I biglietti per gli spettacoli sono nominativi. L’acquisto può essere effettuato alla Biglietteria del Teatro Regio di Parma o sul sito teatroregioparma.it senza alcuna commissione aggiuntiva.

I biglietti acquistati sul sito del Teatro saranno inviati via email all’indirizzo fornito all’atto della prenotazione.

Per poter accedere alla sala sarà necessario stamparli o presentarsi muniti di dispositivo mobile su cui esibire la loro versione digitale, assieme a un documento di identità in corso di validità.

Ricordiamo di presentarsi al Teatro Regio con documento di identità valido e mascherina, senza i quali l’accesso non sarà consentito. La mascherina dovrà essere indossata correttamente coprendo naso e bocca per tutto il tempo dello spettacolo e in ognuno degli spazi del Teatro Regio (foyer, sala, toilette, gran caffè). 

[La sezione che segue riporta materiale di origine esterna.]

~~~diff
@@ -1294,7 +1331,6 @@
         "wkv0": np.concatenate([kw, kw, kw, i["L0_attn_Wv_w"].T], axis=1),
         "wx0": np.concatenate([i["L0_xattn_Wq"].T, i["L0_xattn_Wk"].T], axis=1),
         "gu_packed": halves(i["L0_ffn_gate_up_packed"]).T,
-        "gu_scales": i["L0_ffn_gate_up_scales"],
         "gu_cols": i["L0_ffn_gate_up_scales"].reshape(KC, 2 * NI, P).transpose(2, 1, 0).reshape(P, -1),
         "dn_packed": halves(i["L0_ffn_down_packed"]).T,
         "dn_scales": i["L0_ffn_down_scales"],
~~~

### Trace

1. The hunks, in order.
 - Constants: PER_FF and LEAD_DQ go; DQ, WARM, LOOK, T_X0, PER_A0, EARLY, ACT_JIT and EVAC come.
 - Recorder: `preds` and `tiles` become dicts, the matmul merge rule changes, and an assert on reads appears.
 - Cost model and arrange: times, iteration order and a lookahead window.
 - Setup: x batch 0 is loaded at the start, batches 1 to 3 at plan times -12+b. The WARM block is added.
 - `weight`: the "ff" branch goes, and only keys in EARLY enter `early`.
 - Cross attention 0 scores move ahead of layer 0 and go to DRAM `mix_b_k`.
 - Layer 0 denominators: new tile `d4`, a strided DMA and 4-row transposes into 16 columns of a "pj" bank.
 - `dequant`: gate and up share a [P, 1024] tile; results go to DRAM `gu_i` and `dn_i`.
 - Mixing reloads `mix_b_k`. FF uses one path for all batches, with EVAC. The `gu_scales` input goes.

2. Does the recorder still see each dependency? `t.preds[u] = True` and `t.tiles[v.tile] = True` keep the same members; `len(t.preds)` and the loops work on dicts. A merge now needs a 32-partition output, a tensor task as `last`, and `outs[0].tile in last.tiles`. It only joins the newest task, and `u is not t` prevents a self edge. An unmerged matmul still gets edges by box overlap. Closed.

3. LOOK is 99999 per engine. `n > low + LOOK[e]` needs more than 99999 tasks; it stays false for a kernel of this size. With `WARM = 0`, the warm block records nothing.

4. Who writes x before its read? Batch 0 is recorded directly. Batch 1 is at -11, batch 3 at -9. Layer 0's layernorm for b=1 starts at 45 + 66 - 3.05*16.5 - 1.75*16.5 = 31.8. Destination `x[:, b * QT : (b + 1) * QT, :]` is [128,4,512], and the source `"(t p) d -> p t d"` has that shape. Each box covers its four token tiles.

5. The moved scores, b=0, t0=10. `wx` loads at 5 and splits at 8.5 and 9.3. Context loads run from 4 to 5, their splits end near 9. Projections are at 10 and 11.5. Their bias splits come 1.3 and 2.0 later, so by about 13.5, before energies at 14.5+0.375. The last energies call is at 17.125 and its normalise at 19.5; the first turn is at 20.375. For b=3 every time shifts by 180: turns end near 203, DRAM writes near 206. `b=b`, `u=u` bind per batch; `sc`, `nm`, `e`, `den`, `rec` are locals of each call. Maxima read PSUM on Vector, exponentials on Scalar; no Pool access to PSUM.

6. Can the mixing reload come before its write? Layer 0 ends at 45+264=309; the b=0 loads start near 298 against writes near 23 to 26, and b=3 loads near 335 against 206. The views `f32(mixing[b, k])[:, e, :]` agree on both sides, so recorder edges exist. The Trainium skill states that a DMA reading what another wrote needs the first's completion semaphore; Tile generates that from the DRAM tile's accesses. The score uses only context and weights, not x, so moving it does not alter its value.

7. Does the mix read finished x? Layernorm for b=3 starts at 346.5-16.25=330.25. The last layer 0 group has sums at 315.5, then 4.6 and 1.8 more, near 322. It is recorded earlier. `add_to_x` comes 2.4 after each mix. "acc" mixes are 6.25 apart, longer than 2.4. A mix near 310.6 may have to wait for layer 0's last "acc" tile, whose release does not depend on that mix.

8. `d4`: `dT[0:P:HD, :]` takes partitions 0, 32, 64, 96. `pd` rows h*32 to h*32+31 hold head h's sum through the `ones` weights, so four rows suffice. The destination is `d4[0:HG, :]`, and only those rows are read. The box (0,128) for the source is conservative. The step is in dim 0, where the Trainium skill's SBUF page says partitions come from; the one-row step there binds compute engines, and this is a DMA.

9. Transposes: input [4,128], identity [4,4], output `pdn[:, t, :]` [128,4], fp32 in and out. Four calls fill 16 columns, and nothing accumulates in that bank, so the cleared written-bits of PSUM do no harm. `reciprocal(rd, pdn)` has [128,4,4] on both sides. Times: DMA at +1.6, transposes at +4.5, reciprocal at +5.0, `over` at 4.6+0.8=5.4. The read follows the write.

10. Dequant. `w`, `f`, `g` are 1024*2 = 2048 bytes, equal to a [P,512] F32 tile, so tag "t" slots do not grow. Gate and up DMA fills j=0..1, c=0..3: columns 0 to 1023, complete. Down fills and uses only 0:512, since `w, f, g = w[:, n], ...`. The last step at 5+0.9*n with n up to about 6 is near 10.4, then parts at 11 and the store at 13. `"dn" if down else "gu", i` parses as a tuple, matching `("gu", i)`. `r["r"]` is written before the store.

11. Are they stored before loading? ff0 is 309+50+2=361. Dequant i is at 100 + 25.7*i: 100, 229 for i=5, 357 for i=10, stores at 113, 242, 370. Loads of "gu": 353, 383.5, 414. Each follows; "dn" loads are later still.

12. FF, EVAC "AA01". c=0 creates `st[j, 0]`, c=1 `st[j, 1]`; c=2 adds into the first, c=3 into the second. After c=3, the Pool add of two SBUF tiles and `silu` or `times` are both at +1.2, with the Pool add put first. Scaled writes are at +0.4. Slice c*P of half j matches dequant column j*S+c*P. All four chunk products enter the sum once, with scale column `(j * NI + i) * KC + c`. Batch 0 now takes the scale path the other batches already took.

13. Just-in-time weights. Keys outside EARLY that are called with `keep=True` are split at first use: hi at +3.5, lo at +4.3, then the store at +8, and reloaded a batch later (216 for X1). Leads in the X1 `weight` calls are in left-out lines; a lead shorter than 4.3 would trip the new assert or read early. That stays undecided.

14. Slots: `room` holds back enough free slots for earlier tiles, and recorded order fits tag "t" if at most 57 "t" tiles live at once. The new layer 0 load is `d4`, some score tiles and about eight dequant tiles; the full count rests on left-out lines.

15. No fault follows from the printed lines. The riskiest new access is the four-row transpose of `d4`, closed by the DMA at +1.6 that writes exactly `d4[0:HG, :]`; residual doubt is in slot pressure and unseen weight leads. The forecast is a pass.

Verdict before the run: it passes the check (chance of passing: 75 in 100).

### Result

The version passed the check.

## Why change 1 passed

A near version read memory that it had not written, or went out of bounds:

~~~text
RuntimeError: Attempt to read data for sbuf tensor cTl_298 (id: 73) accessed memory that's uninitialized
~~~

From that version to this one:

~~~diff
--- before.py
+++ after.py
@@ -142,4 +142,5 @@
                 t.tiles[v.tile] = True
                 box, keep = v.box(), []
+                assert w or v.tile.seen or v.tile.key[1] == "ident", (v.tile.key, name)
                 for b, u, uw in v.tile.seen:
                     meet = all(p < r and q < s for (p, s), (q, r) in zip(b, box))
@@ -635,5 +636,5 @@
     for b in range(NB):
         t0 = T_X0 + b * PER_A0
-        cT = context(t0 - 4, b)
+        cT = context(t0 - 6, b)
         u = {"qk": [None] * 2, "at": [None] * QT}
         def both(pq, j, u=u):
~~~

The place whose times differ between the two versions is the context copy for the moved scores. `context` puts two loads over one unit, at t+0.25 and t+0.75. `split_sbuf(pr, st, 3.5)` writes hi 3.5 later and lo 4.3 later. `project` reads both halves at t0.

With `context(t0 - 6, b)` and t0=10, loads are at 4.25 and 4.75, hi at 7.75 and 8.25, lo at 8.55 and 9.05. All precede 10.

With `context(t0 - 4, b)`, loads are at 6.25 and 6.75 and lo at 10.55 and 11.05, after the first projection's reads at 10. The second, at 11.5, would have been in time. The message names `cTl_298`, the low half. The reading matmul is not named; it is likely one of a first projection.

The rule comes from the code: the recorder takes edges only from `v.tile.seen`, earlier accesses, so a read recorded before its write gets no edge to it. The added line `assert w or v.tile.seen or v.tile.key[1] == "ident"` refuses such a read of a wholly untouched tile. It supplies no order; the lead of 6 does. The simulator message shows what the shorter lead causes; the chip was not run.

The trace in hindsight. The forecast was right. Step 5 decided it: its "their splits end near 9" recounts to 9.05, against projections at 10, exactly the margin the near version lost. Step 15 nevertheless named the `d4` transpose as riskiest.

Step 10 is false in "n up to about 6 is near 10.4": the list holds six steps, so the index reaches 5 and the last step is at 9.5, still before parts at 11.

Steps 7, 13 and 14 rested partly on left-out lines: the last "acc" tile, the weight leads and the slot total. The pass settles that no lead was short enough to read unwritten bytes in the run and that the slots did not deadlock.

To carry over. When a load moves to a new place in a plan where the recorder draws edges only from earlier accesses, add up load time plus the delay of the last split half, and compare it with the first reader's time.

BIGLIETTERIA DEL TEATRO REGIO DI PARMA

Strada Giuseppe Garibaldi, 16/A 43121 Parma

Tel. +39 0521 203999

biglietteria@teatroregioparma.it

Orari di apertura: dal martedì al sabato ore 11.00-13.00 e 17.00-19.00 e un’ora e mezza precedente lo spettacolo

Modalità di pagamento

Il pagamento presso la biglietteria del Teatro Regio di Parma può essere effettuato con denaro contante in Euro, con assegno circolare non trasferibile intestato a Fondazione Teatro Regio di Parma, con PagoBancomat, con carte di credito Visa, Cartasi, Diners, Mastercard, American Express. 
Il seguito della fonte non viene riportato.